## YOUR GOAL
Output every entry exactly as written.

[DATA TO EXAMINE Boundary: Start]

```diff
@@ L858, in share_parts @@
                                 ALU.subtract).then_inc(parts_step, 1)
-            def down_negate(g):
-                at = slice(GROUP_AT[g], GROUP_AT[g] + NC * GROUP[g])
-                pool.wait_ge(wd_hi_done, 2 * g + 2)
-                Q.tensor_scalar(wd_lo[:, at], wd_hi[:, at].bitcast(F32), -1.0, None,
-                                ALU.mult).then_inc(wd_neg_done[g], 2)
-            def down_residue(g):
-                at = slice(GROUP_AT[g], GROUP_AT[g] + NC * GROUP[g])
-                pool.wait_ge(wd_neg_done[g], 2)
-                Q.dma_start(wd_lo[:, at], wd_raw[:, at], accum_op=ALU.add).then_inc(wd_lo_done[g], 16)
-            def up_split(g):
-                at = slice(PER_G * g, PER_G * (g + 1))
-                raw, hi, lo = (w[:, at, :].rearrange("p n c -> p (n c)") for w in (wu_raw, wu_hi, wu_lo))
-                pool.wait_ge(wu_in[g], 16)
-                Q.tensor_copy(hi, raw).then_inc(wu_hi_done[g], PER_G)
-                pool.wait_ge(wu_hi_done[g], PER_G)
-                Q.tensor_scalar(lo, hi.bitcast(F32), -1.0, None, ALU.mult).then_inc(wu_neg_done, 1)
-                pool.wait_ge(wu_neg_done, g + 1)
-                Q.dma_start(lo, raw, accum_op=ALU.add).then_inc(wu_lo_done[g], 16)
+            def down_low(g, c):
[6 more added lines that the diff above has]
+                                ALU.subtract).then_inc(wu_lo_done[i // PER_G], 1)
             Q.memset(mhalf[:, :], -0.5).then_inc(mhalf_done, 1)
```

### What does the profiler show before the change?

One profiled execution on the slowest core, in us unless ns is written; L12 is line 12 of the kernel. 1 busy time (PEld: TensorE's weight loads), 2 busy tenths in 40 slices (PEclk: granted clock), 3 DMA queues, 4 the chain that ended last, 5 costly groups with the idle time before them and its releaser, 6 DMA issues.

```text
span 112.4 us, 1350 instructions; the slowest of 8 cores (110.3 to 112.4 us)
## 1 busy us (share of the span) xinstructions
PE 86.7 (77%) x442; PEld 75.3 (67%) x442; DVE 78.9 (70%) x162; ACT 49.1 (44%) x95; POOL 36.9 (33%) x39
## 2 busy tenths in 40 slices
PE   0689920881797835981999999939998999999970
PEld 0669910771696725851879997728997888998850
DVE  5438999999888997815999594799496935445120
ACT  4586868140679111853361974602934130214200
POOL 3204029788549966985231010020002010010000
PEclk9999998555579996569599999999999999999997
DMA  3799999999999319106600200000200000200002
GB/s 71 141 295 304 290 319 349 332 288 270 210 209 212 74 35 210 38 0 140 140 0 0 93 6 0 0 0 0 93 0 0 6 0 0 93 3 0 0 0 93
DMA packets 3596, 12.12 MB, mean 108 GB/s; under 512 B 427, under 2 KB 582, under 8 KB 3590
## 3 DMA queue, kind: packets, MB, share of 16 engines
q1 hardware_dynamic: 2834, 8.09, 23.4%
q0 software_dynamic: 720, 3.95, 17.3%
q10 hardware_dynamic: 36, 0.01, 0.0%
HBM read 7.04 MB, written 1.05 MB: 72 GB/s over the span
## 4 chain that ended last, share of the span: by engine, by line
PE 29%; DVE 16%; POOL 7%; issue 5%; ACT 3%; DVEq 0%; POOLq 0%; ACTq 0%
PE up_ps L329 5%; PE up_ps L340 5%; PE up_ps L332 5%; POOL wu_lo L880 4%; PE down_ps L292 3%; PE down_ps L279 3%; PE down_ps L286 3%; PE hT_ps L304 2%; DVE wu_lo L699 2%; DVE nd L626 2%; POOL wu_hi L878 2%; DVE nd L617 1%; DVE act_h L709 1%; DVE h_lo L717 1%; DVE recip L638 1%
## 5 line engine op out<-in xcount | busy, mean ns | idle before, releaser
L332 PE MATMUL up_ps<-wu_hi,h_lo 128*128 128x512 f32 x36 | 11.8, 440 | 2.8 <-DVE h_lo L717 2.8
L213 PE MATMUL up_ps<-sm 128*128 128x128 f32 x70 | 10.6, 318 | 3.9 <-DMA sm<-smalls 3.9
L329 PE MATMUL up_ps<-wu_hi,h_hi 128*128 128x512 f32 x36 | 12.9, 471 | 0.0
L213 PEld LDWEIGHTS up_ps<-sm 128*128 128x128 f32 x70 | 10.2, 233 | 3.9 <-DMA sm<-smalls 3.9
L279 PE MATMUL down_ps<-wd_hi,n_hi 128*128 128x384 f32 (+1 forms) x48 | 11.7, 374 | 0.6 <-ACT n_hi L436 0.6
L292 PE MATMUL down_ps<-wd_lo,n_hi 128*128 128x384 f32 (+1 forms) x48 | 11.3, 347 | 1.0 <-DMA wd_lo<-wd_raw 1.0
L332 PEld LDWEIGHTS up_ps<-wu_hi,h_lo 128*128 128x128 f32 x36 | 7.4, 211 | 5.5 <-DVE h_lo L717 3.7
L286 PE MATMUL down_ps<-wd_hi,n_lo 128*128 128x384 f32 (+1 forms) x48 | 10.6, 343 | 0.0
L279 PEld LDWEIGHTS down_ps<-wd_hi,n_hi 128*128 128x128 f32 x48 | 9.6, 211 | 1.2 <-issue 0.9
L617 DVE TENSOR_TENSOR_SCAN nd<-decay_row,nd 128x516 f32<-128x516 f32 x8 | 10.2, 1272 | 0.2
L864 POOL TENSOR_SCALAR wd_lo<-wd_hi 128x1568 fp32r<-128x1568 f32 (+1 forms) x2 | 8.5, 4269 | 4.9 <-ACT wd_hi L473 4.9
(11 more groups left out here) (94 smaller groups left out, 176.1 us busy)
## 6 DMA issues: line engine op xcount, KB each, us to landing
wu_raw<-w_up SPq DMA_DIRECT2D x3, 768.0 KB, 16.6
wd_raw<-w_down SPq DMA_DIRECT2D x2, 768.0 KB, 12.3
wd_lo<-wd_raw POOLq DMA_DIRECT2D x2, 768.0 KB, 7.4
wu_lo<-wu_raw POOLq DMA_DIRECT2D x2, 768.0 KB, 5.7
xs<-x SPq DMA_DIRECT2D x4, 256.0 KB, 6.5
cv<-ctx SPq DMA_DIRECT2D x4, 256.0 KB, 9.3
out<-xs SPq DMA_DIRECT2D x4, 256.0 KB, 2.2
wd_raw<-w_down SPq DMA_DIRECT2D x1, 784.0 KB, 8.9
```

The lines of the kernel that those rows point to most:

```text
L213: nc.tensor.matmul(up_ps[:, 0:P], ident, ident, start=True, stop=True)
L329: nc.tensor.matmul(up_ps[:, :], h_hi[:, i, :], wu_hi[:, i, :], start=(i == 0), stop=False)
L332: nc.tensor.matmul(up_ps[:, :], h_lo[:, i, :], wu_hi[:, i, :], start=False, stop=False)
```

[DATA TO EXAMINE Boundary: End]

## WORKED SOLUTION
```diff
@@ L858, in share_parts @@
                                 ALU.subtract).then_inc(parts_step, 1)
-            def down_negate(g):
-                at = slice(GROUP_AT[g], GROUP_AT[g] + NC * GROUP[g])
-                pool.wait_ge(wd_hi_done, 2 * g + 2)
-                Q.tensor_scalar(wd_lo[:, at], wd_hi[:, at].bitcast(F32), -1.0, None,
-                                ALU.mult).then_inc(wd_neg_done[g], 2)
-            def down_residue(g):
-                at = slice(GROUP_AT[g], GROUP_AT[g] + NC * GROUP[g])
-                pool.wait_ge(wd_neg_done[g], 2)
-                Q.dma_start(wd_lo[:, at], wd_raw[:, at], accum_op=ALU.add).then_inc(wd_lo_done[g], 16)
-            def up_split(g):
-                at = slice(PER_G * g, PER_G * (g + 1))
-                raw, hi, lo = (w[:, at, :].rearrange("p n c -> p (n c)") for w in (wu_raw, wu_hi, wu_lo))
-                pool.wait_ge(wu_in[g], 16)
-                Q.tensor_copy(hi, raw).then_inc(wu_hi_done[g], PER_G)
-                pool.wait_ge(wu_hi_done[g], PER_G)
-                Q.tensor_scalar(lo, hi.bitcast(F32), -1.0, None, ALU.mult).then_inc(wu_neg_done, 1)
-                pool.wait_ge(wu_neg_done, g + 1)
-                Q.dma_start(lo, raw, accum_op=ALU.add).then_inc(wu_lo_done[g], 16)
+            def down_low(g, c):
[6 more added lines that the diff above has]
+                                ALU.subtract).then_inc(wu_lo_done[i // PER_G], 1)
             Q.memset(mhalf[:, :], -0.5).then_inc(mhalf_done, 1)
```

### What does the profiler show before the change?

One profiled execution on the slowest core, in us unless ns is written; L12 is line 12 of the kernel. 1 busy time (PEld: TensorE's weight loads), 2 busy tenths in 40 slices (PEclk: granted clock), 3 DMA queues, 4 the chain that ended last, 5 costly groups with the idle time before them and its releaser, 6 DMA issues.

```text
span 112.4 us, 1350 instructions; the slowest of 8 cores (110.3 to 112.4 us)
## 1 busy us (share of the span) xinstructions
PE 86.7 (77%) x442; PEld 75.3 (67%) x442; DVE 78.9 (70%) x162; ACT 49.1 (44%) x95; POOL 36.9 (33%) x39
## 2 busy tenths in 40 slices
PE   0689920881797835981999999939998999999970
PEld 0669910771696725851879997728997888998850
DVE  5438999999888997815999594799496935445120
ACT  4586868140679111853361974602934130214200
POOL 3204029788549966985231010020002010010000
PEclk9999998555579996569599999999999999999997
DMA  3799999999999319106600200000200000200002
GB/s 71 141 295 304 290 319 349 332 288 270 210 209 212 74 35 210 38 0 140 140 0 0 93 6 0 0 0 0 93 0 0 6 0 0 93 3 0 0 0 93
DMA packets 3596, 12.12 MB, mean 108 GB/s; under 512 B 427, under 2 KB 582, under 8 KB 3590
## 3 DMA queue, kind: packets, MB, share of 16 engines
q1 hardware_dynamic: 2834, 8.09, 23.4%
q0 software_dynamic: 720, 3.95, 17.3%
q10 hardware_dynamic: 36, 0.01, 0.0%
HBM read 7.04 MB, written 1.05 MB: 72 GB/s over the span
## 4 chain that ended last, share of the span: by engine, by line
PE 29%; DVE 16%; POOL 7%; issue 5%; ACT 3%; DVEq 0%; POOLq 0%; ACTq 0%
PE up_ps L329 5%; PE up_ps L340 5%; PE up_ps L332 5%; POOL wu_lo L880 4%; PE down_ps L292 3%; PE down_ps L279 3%; PE down_ps L286 3%; PE hT_ps L304 2%; DVE wu_lo L699 2%; DVE nd L626 2%; POOL wu_hi L878 2%; DVE nd L617 1%; DVE act_h L709 1%; DVE h_lo L717 1%; DVE recip L638 1%
## 5 line engine op out<-in xcount | busy, mean ns | idle before, releaser
L332 PE MATMUL up_ps<-wu_hi,h_lo 128*128 128x512 f32 x36 | 11.8, 440 | 2.8 <-DVE h_lo L717 2.8
L213 PE MATMUL up_ps<-sm 128*128 128x128 f32 x70 | 10.6, 318 | 3.9 <-DMA sm<-smalls 3.9
L329 PE MATMUL up_ps<-wu_hi,h_hi 128*128 128x512 f32 x36 | 12.9, 471 | 0.0
L213 PEld LDWEIGHTS up_ps<-sm 128*128 128x128 f32 x70 | 10.2, 233 | 3.9 <-DMA sm<-smalls 3.9
L279 PE MATMUL down_ps<-wd_hi,n_hi 128*128 128x384 f32 (+1 forms) x48 | 11.7, 374 | 0.6 <-ACT n_hi L436 0.6
L292 PE MATMUL down_ps<-wd_lo,n_hi 128*128 128x384 f32 (+1 forms) x48 | 11.3, 347 | 1.0 <-DMA wd_lo<-wd_raw 1.0
L332 PEld LDWEIGHTS up_ps<-wu_hi,h_lo 128*128 128x128 f32 x36 | 7.4, 211 | 5.5 <-DVE h_lo L717 3.7
L286 PE MATMUL down_ps<-wd_hi,n_lo 128*128 128x384 f32 (+1 forms) x48 | 10.6, 343 | 0.0
L279 PEld LDWEIGHTS down_ps<-wd_hi,n_hi 128*128 128x128 f32 x48 | 9.6, 211 | 1.2 <-issue 0.9
L617 DVE TENSOR_TENSOR_SCAN nd<-decay_row,nd 128x516 f32<-128x516 f32 x8 | 10.2, 1272 | 0.2
L864 POOL TENSOR_SCALAR wd_lo<-wd_hi 128x1568 fp32r<-128x1568 f32 (+1 forms) x2 | 8.5, 4269 | 4.9 <-ACT wd_hi L473 4.9
(11 more groups left out here) (94 smaller groups left out, 176.1 us busy)
## 6 DMA issues: line engine op xcount, KB each, us to landing
wu_raw<-w_up SPq DMA_DIRECT2D x3, 768.0 KB, 16.6
wd_raw<-w_down SPq DMA_DIRECT2D x2, 768.0 KB, 12.3
wd_lo<-wd_raw POOLq DMA_DIRECT2D x2, 768.0 KB, 7.4
wu_lo<-wu_raw POOLq DMA_DIRECT2D x2, 768.0 KB, 5.7
xs<-x SPq DMA_DIRECT2D x4, 256.0 KB, 6.5
cv<-ctx SPq DMA_DIRECT2D x4, 256.0 KB, 9.3
out<-xs SPq DMA_DIRECT2D x4, 256.0 KB, 2.2
wd_raw<-w_down SPq DMA_DIRECT2D x1, 784.0 KB, 8.9
```

The lines of the kernel that those rows point to most:

```text
L213: nc.tensor.matmul(up_ps[:, 0:P], ident, ident, start=True, stop=True)
L329: nc.tensor.matmul(up_ps[:, :], h_hi[:, i, :], wu_hi[:, i, :], start=(i == 0), stop=False)
L332: nc.tensor.matmul(up_ps[:, :], h_lo[:, i, :], wu_hi[:, i, :], start=False, stop=False)
```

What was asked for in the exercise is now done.